**Work required:** Reproduce the first line of the material below and each line after it, exactly, through the line containing "run time: -0.41%.", and give nothing more.

**Data extracts:**
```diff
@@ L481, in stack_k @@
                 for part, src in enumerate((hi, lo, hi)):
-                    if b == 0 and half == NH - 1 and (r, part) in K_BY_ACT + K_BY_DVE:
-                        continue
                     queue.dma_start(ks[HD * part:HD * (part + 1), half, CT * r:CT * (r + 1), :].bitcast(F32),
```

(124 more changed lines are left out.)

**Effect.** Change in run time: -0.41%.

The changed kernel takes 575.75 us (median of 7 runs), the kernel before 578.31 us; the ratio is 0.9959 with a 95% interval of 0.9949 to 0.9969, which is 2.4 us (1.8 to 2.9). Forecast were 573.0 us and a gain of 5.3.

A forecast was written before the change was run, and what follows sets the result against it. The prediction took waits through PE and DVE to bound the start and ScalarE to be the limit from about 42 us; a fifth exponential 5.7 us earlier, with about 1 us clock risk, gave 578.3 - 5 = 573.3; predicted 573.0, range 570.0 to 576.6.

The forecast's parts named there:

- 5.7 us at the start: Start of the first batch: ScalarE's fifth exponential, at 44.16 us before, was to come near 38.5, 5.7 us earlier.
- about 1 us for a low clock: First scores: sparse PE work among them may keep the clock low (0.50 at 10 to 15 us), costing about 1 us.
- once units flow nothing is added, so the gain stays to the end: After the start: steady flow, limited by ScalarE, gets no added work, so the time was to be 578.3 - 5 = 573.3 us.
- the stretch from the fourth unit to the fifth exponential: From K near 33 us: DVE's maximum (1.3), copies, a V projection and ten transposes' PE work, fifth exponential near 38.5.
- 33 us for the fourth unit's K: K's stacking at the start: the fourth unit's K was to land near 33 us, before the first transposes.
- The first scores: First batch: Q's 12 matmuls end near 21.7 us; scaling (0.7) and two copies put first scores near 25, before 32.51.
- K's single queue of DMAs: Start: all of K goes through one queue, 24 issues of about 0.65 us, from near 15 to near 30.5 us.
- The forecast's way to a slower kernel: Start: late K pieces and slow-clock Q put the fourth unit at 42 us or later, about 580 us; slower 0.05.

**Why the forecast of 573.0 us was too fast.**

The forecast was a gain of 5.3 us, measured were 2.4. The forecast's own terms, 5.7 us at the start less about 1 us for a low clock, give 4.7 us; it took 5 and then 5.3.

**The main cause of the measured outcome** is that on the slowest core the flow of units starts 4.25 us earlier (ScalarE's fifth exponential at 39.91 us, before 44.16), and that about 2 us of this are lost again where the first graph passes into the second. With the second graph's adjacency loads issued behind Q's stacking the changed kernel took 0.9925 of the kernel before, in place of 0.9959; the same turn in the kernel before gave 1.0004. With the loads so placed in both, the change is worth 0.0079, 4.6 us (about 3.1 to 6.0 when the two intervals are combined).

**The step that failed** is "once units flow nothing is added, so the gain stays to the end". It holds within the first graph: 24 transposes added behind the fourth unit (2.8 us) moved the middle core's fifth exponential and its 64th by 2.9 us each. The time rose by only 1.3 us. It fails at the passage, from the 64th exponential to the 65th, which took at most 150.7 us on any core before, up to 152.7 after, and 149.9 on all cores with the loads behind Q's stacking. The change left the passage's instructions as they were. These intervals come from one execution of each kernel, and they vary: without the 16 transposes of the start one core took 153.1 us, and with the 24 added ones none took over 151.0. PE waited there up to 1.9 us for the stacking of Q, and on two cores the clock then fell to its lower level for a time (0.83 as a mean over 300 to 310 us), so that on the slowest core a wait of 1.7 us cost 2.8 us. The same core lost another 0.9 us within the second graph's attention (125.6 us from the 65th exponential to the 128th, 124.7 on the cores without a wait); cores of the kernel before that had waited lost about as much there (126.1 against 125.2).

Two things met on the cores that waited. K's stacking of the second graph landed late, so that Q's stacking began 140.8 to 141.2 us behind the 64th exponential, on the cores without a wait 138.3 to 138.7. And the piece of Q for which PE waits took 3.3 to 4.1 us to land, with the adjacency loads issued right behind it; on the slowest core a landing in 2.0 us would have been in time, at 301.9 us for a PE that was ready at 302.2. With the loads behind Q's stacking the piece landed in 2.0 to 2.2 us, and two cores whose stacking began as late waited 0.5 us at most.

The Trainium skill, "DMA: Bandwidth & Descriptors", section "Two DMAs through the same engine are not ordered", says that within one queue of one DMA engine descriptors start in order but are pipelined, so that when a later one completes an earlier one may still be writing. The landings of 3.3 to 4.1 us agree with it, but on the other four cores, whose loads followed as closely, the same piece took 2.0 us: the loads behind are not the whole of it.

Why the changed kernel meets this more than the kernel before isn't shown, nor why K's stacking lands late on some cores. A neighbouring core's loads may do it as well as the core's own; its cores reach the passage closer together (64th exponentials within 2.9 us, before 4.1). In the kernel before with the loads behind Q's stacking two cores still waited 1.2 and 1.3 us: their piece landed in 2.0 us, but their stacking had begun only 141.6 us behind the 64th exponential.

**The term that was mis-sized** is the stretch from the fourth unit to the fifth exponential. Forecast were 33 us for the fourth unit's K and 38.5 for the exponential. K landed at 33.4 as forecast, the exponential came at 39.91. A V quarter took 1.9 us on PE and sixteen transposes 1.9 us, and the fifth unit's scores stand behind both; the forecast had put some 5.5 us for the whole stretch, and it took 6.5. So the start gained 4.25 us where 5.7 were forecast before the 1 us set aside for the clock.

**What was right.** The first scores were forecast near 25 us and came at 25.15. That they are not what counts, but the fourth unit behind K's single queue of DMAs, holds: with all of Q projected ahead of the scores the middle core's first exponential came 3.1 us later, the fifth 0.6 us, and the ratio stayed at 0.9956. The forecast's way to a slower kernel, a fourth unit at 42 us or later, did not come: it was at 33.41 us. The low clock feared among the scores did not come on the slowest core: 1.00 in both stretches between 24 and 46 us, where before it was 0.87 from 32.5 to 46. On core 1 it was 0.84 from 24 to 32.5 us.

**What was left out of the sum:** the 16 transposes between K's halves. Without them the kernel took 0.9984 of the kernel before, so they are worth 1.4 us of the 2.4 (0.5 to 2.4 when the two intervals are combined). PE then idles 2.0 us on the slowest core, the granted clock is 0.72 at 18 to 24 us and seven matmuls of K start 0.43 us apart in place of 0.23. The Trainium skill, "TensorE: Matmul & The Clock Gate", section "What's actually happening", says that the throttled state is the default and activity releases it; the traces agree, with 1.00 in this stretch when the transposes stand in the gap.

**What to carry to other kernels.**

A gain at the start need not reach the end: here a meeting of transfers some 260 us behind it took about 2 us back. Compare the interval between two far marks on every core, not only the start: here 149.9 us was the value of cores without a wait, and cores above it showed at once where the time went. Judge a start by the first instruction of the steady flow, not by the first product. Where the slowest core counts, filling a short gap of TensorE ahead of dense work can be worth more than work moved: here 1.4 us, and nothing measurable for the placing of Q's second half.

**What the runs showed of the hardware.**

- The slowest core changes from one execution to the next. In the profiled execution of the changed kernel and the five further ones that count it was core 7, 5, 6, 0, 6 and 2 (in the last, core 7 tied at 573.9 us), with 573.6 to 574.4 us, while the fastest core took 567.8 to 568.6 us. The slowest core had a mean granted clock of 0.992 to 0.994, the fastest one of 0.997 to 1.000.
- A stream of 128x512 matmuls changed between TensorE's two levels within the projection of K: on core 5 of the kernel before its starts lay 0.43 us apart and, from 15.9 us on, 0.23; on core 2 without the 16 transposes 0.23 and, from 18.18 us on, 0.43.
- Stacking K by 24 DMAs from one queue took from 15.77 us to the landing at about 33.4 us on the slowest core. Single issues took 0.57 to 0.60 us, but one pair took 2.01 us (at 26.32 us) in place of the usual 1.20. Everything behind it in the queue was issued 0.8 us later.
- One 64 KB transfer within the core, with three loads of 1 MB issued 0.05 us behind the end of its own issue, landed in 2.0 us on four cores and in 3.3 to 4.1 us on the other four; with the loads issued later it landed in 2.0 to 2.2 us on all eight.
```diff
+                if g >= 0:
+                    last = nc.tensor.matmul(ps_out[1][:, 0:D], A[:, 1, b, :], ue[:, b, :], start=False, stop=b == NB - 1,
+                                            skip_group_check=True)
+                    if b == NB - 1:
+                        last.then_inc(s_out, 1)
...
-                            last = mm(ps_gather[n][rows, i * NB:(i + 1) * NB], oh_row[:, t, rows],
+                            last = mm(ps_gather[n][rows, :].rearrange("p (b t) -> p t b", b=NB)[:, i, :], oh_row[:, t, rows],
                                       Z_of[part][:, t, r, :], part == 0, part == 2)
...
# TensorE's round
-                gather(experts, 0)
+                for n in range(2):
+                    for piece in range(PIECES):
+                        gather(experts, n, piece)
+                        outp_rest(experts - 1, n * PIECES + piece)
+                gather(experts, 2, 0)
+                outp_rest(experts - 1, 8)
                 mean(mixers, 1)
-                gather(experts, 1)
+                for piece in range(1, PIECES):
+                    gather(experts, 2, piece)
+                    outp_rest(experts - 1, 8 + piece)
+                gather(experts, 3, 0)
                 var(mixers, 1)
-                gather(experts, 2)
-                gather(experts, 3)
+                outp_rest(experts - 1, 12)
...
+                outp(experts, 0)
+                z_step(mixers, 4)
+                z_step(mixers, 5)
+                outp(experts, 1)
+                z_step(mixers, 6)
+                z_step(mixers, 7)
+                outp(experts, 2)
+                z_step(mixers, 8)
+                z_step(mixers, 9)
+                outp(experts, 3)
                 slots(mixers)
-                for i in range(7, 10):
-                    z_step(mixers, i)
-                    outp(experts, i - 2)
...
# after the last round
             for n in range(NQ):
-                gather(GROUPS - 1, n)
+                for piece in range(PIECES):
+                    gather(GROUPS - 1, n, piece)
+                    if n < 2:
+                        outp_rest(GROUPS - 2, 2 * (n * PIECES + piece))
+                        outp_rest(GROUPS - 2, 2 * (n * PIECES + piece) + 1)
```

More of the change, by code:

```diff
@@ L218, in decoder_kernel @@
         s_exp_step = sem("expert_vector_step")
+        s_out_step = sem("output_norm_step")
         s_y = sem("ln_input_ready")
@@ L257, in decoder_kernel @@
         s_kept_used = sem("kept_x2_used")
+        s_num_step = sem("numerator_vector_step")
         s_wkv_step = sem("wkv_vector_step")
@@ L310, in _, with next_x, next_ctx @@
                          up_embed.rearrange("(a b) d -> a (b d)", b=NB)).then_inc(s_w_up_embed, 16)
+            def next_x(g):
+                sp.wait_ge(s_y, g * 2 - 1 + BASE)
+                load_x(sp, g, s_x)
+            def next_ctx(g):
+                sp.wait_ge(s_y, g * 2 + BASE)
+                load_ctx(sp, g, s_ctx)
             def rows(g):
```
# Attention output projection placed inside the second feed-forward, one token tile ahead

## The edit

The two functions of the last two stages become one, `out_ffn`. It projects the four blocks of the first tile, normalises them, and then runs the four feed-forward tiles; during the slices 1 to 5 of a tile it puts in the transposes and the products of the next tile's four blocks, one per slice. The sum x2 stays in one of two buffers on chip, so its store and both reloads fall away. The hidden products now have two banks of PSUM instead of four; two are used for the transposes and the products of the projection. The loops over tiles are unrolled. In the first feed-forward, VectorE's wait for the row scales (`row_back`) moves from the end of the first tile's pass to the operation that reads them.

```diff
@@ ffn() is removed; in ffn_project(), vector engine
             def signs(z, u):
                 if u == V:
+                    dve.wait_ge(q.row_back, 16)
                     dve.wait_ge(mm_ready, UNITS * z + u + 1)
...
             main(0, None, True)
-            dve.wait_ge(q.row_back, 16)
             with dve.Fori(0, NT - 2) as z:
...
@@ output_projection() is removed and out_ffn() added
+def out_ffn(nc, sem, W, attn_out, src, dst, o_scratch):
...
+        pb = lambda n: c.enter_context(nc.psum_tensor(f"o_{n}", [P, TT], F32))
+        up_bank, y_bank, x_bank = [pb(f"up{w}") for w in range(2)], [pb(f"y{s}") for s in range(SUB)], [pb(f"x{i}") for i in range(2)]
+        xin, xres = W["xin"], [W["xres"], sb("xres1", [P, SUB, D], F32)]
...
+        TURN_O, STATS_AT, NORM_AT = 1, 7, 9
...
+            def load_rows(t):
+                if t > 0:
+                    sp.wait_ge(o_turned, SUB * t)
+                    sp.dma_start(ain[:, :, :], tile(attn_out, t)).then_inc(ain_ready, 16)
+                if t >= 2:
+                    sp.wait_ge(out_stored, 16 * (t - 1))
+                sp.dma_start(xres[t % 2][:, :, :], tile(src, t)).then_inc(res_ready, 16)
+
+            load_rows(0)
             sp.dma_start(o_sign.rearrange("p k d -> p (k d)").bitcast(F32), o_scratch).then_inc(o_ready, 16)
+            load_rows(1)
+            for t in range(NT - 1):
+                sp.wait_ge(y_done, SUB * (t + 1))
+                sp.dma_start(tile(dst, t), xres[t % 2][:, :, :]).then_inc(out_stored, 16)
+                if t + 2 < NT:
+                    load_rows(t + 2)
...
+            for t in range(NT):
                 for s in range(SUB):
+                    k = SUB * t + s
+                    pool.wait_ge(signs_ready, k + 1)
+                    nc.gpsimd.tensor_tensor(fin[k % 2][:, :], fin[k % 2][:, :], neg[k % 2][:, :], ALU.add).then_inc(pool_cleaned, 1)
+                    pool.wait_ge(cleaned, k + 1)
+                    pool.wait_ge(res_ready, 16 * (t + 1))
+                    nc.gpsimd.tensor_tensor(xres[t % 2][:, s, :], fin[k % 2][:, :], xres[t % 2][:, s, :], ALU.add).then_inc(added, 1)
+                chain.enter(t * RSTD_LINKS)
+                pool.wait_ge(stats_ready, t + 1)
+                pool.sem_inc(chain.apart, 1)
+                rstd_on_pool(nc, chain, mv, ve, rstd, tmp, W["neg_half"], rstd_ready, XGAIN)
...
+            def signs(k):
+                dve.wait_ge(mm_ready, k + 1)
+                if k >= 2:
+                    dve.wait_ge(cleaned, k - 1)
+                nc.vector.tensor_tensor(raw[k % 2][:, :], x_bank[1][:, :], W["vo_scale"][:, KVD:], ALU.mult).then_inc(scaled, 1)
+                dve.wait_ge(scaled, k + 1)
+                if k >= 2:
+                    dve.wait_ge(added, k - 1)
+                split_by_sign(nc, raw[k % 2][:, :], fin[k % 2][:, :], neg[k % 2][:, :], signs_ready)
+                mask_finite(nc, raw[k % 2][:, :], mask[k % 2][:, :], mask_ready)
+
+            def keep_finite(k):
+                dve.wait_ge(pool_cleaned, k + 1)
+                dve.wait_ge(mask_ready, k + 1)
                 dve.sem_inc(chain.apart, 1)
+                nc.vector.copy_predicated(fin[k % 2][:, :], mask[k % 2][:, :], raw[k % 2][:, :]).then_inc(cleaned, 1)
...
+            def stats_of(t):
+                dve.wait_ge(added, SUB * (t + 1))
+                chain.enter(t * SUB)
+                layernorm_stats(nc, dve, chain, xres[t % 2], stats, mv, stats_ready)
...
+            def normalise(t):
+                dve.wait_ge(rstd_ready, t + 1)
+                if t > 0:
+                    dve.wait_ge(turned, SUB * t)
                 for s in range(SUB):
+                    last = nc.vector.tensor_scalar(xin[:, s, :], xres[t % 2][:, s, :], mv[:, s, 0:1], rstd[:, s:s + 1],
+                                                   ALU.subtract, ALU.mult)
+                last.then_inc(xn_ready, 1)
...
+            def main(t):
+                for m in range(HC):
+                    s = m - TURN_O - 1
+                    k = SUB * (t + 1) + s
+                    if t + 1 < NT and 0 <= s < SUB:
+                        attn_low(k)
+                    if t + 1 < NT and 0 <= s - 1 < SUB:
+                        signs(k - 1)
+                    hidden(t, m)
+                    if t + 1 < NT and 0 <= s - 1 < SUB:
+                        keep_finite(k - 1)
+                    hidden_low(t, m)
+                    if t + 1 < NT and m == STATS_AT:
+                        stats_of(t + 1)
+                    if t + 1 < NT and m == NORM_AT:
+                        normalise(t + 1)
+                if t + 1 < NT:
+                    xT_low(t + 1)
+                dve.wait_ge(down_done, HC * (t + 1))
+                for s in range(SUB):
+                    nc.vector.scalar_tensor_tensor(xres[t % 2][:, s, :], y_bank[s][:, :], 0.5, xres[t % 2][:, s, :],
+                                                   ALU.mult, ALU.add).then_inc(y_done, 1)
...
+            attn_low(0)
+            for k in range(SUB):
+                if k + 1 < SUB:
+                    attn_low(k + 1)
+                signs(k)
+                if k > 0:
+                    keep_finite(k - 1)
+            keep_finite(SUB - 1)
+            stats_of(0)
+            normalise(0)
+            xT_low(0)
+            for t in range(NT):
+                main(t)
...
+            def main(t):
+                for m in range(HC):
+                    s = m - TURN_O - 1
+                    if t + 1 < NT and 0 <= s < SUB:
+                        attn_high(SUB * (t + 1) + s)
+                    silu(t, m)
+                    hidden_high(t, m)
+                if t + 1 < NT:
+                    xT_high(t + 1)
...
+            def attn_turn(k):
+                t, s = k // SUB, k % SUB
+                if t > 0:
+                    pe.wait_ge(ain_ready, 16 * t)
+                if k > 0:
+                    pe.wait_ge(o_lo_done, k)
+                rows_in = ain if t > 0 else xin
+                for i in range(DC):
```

**Reply:**
```diff
@@ L481, in stack_k @@
                 for part, src in enumerate((hi, lo, hi)):
-                    if b == 0 and half == NH - 1 and (r, part) in K_BY_ACT + K_BY_DVE:
-                        continue
                     queue.dma_start(ks[HD * part:HD * (part + 1), half, CT * r:CT * (r + 1), :].bitcast(F32),
```

(124 more changed lines are left out.)

**Effect.** Change in run time: -0.41%.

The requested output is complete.